Stacy found that odd. “Shouldn’t he be? I mean he had to know that the poison would take effect sooner or later.”
The cerebist woman in the gray dress spoke next. “I just told my master. Master Anthony is there with him and says that we should watch ourselves, he might be leading us into a trap.”
The pyromancer Elf seemed to have lost none of his displeasure. “I’m just loving this day more and more.”
When they approached the outer gate, Stacy found that the gatekeeper was not the same old man as before. With the way Karl scared him, it wouldn’t surprise her if he had retired. Instead, there was a bald middle-aged man with short graying hair brushed down on the sides. He wore clothing like that of a farmer and opened the gate for them without comment. Afterward Stacy thanked him politely anyway and stepped through with the others.

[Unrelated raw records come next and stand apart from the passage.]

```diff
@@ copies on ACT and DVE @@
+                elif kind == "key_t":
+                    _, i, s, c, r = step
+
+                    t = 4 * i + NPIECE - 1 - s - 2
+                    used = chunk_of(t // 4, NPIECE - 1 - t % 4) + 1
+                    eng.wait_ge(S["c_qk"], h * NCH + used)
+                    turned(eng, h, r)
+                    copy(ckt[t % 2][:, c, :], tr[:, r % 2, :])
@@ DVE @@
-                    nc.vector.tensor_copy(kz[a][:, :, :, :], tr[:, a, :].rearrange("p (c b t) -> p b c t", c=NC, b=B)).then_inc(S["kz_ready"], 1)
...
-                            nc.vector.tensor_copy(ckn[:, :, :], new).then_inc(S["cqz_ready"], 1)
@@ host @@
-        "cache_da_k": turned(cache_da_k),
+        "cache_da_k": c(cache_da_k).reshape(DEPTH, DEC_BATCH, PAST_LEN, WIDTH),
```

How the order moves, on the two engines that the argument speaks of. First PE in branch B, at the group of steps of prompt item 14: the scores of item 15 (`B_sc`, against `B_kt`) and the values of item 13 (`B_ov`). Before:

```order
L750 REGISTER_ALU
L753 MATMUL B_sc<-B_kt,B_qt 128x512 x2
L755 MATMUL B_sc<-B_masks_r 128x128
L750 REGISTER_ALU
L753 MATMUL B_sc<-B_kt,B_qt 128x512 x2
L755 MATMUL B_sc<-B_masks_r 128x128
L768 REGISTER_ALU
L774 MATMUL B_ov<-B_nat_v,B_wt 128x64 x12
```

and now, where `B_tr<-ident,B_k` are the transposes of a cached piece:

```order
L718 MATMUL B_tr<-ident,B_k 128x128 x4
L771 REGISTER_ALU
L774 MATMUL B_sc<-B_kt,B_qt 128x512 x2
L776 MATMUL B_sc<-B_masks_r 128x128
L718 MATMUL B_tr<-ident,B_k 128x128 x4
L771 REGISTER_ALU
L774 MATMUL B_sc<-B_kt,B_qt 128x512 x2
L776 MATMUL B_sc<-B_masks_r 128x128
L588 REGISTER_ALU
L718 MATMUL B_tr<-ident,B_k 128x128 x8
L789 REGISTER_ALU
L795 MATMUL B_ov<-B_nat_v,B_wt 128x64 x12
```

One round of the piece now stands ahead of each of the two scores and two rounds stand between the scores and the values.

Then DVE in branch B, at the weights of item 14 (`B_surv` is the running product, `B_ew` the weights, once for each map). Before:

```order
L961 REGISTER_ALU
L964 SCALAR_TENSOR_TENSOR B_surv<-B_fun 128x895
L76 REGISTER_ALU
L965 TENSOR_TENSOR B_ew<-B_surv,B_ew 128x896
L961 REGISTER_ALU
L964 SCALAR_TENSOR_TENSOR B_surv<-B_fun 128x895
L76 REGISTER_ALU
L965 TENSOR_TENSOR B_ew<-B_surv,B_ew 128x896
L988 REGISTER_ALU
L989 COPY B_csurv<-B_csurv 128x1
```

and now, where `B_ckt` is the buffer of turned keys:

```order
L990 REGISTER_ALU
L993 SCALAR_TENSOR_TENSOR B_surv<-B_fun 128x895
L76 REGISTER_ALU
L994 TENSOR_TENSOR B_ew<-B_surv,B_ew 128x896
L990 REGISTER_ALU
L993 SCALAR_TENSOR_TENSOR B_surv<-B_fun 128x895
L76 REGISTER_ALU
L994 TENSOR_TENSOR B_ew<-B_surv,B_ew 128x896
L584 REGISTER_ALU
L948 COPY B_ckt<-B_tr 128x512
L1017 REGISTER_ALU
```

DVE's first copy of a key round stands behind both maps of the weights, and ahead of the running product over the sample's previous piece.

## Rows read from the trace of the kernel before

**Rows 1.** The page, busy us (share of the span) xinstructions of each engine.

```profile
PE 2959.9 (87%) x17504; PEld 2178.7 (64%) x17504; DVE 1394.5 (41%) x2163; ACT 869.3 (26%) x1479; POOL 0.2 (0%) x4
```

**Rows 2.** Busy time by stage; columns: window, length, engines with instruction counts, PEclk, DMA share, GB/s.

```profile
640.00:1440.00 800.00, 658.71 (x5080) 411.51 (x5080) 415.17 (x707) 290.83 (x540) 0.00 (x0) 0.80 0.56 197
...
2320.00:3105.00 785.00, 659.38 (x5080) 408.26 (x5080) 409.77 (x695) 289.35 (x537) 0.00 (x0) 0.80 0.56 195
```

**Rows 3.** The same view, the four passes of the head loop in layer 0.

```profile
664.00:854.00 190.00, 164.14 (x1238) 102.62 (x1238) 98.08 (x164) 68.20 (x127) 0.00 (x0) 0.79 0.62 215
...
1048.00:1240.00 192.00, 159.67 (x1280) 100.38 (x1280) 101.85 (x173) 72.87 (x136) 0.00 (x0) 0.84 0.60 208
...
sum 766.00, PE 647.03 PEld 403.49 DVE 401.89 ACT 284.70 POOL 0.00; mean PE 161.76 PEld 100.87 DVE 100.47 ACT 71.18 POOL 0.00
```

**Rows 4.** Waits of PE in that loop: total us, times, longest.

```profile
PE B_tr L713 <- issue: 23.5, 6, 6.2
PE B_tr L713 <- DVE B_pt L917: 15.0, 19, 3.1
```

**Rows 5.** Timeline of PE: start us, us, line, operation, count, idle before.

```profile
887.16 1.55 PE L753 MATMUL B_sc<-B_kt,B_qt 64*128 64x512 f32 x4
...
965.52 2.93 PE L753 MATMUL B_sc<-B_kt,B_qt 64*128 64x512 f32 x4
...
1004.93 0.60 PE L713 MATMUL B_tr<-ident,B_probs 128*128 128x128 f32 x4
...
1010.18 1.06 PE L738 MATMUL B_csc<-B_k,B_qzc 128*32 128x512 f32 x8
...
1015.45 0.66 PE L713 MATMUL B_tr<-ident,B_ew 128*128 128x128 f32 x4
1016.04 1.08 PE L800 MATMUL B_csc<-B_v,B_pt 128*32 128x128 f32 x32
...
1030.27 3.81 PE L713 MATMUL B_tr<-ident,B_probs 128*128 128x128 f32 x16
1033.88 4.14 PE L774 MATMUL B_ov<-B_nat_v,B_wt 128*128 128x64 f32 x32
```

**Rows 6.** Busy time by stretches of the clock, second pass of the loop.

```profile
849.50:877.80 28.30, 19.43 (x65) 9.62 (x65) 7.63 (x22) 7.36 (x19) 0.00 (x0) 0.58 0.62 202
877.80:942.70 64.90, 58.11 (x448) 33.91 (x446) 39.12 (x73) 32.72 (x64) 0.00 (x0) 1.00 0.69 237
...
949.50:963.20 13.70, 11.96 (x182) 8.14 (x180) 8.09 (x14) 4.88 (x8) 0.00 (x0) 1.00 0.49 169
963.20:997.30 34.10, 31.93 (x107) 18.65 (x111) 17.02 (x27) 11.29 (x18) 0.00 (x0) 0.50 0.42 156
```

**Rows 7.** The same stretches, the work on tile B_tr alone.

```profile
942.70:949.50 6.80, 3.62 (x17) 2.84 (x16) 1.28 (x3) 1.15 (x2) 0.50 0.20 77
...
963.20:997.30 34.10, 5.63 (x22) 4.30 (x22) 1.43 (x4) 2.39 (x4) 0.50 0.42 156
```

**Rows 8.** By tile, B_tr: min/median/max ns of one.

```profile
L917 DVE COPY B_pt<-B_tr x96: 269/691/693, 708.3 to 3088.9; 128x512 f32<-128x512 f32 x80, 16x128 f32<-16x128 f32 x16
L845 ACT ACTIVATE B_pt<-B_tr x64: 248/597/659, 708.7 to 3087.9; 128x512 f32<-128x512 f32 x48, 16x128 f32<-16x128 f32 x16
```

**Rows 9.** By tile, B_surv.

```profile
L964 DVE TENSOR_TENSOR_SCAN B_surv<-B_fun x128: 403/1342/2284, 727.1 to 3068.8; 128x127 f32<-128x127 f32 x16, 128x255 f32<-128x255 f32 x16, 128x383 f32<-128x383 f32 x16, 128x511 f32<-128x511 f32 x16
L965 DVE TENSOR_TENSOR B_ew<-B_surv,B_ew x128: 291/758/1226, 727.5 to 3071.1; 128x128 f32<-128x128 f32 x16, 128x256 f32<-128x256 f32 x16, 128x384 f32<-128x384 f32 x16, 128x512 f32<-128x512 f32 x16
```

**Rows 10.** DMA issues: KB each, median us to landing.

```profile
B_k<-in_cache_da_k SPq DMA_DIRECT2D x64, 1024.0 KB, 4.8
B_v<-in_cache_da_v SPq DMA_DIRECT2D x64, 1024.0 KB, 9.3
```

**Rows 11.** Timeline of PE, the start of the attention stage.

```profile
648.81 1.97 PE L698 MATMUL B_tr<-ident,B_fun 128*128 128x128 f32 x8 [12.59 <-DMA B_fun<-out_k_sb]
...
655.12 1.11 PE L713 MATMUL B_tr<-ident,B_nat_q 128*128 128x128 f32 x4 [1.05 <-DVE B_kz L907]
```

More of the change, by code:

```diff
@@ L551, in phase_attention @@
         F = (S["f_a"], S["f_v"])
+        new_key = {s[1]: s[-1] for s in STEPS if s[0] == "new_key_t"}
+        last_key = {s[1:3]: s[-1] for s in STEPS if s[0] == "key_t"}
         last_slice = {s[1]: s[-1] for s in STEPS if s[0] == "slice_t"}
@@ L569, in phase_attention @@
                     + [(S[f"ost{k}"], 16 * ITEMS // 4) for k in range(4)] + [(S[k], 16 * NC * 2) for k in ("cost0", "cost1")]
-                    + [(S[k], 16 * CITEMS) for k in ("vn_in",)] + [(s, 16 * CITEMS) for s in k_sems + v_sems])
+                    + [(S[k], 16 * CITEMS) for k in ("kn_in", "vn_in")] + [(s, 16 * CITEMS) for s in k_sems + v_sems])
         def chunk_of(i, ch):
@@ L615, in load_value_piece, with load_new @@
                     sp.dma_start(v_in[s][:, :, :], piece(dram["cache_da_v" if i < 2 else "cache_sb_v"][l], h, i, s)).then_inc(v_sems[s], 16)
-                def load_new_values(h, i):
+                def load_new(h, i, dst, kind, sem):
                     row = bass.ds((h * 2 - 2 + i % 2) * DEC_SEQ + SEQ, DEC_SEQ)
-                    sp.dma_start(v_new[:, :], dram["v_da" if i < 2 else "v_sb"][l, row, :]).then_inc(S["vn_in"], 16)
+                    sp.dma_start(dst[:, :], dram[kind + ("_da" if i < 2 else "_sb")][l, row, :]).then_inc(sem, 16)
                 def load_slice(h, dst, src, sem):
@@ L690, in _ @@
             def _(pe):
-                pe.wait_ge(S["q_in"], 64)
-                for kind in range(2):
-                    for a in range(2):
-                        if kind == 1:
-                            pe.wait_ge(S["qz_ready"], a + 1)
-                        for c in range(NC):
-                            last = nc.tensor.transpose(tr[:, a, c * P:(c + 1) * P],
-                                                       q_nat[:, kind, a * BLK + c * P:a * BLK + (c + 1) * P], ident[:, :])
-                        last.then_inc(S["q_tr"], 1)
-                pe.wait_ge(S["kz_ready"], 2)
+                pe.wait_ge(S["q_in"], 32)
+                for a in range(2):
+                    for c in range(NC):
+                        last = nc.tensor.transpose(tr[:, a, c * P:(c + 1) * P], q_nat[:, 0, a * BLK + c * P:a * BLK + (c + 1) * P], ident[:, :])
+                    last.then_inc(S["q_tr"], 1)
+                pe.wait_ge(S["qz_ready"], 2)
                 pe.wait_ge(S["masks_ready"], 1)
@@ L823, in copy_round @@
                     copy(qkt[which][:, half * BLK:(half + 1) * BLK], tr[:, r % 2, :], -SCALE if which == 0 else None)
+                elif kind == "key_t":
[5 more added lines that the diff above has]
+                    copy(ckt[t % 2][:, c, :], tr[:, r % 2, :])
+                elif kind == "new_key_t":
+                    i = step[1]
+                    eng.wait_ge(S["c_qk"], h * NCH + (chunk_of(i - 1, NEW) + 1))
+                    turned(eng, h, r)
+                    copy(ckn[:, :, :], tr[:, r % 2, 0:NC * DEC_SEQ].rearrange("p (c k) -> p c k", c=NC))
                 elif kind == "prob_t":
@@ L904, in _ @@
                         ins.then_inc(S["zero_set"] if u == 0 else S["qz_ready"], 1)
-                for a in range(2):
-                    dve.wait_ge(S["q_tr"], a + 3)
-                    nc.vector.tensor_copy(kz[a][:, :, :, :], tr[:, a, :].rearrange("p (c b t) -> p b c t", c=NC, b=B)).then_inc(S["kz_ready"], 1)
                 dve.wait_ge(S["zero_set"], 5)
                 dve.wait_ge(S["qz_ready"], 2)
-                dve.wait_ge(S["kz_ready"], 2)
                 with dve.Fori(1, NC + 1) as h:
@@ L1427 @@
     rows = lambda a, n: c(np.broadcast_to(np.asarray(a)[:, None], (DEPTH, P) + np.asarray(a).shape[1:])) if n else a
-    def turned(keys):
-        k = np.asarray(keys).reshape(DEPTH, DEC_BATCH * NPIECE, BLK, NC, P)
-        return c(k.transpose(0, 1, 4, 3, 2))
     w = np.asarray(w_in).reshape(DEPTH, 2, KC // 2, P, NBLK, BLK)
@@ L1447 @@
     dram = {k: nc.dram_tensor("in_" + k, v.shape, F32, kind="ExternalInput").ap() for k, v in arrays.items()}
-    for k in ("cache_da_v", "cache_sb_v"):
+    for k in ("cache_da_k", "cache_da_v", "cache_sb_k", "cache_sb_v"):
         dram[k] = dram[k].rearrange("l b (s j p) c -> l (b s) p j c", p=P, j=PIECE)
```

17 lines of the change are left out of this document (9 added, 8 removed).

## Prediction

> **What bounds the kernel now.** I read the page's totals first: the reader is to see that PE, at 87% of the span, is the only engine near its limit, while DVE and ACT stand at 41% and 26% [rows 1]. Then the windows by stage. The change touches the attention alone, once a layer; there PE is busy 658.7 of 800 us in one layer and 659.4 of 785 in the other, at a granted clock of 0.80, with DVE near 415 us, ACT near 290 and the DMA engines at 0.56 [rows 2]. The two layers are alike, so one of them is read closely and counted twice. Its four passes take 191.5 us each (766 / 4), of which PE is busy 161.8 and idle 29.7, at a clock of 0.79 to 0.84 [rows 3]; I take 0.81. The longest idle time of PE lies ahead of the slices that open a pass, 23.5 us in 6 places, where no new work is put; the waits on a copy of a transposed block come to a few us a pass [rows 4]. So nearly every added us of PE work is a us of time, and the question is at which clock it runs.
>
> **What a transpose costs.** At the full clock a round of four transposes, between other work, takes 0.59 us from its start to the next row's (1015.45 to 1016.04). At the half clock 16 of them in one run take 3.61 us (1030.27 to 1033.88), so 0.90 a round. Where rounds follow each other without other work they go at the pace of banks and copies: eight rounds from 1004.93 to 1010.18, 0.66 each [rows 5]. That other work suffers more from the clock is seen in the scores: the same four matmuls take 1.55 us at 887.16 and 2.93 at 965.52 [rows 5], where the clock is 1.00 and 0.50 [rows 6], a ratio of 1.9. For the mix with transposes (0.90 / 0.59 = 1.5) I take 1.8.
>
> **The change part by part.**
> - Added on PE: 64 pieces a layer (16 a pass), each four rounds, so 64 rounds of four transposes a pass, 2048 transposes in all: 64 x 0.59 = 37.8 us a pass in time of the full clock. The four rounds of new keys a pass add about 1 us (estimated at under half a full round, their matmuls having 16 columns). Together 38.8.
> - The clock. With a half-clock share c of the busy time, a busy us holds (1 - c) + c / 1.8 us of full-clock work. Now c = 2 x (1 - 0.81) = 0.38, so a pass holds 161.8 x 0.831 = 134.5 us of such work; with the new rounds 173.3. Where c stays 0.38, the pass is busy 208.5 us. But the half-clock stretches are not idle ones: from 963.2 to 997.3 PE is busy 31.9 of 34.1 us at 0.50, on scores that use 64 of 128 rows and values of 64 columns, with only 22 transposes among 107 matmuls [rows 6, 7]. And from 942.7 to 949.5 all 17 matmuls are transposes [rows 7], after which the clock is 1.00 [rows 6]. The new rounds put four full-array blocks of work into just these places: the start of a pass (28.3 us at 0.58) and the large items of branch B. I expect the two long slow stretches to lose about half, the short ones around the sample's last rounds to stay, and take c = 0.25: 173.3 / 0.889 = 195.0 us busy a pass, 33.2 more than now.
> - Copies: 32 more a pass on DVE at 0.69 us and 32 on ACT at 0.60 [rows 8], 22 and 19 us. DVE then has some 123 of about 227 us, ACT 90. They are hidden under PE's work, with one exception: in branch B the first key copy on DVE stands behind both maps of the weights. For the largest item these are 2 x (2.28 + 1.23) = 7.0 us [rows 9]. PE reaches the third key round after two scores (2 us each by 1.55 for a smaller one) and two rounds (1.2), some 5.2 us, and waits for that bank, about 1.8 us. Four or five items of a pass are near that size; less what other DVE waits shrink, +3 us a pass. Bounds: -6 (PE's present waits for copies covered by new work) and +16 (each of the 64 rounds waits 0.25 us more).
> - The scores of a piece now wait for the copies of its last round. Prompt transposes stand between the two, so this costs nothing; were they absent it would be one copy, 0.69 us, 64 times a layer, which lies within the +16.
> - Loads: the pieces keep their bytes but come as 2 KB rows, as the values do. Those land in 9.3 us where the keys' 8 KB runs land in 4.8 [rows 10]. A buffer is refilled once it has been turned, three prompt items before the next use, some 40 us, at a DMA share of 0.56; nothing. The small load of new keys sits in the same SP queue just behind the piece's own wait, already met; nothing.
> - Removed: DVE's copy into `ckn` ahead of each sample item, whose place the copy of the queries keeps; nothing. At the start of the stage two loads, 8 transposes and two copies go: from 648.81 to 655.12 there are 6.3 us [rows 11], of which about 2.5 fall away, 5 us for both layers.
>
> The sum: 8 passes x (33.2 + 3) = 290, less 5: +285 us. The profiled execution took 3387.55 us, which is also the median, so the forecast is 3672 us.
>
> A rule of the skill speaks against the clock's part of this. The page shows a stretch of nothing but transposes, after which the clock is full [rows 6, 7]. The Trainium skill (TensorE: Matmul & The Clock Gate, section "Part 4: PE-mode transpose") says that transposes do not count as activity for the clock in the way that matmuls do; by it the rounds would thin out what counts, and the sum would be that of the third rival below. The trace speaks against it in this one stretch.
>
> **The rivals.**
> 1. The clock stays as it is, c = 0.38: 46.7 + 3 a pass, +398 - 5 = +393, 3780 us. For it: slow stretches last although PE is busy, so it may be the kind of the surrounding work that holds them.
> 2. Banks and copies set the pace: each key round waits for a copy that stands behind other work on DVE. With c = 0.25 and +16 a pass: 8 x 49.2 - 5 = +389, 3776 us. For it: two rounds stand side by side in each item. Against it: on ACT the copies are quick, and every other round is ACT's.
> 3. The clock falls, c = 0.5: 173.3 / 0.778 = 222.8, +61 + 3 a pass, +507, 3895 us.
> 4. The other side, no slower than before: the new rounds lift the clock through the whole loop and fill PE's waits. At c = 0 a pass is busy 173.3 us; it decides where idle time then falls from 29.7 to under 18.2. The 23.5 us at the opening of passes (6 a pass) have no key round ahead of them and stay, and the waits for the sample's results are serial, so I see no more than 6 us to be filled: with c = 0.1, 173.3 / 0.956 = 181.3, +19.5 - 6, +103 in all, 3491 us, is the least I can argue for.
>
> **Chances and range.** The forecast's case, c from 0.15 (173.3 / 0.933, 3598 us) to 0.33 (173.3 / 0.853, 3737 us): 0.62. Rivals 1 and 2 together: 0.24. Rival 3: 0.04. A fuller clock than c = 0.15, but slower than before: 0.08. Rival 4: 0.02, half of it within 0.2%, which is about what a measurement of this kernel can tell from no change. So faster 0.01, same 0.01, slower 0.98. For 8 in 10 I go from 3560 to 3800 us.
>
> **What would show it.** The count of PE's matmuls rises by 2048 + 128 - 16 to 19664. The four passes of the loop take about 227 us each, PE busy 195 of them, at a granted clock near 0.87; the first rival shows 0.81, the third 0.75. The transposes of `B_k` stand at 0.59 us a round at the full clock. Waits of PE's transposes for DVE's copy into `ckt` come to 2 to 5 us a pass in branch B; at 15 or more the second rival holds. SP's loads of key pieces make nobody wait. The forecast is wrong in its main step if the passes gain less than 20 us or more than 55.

Beyond was a far-reaching, grassy slope that descended downhill gradually with a dirt road meandering through it below them. It was somewhat dark like before, only with a cloudless sky whose blue hue was barely starting to reveal a few stars. Crickets chirped from the tall dead grass which bent lightly in places with the gentle breeze. The weak glow from the sun’s passing still illuminated the landscape from the western horizon. Mountains up ahead and on their right had spruce forest cover that was shaded black on one side and on the other was dimly revealed as green or fading into a blue in the distance. Downhill and to their left, the city of Gadrale was made visible by thousands of small torches and lamps among the many buildings of differing heights. Most were made of light whitish colored bricks but many were of a dark red. All around, further left and beyond the buildings, were hundreds of farms spread out across the land.
With her companions near, Stacy walked down the rise swiftly, smelling the moist air from Vesper Lake brought all the way here, even though the lake was well out of view, by the dominant air current. The lake still held true to its name. It wasn’t long before they came over a small edge in the overall rise and were afforded another view.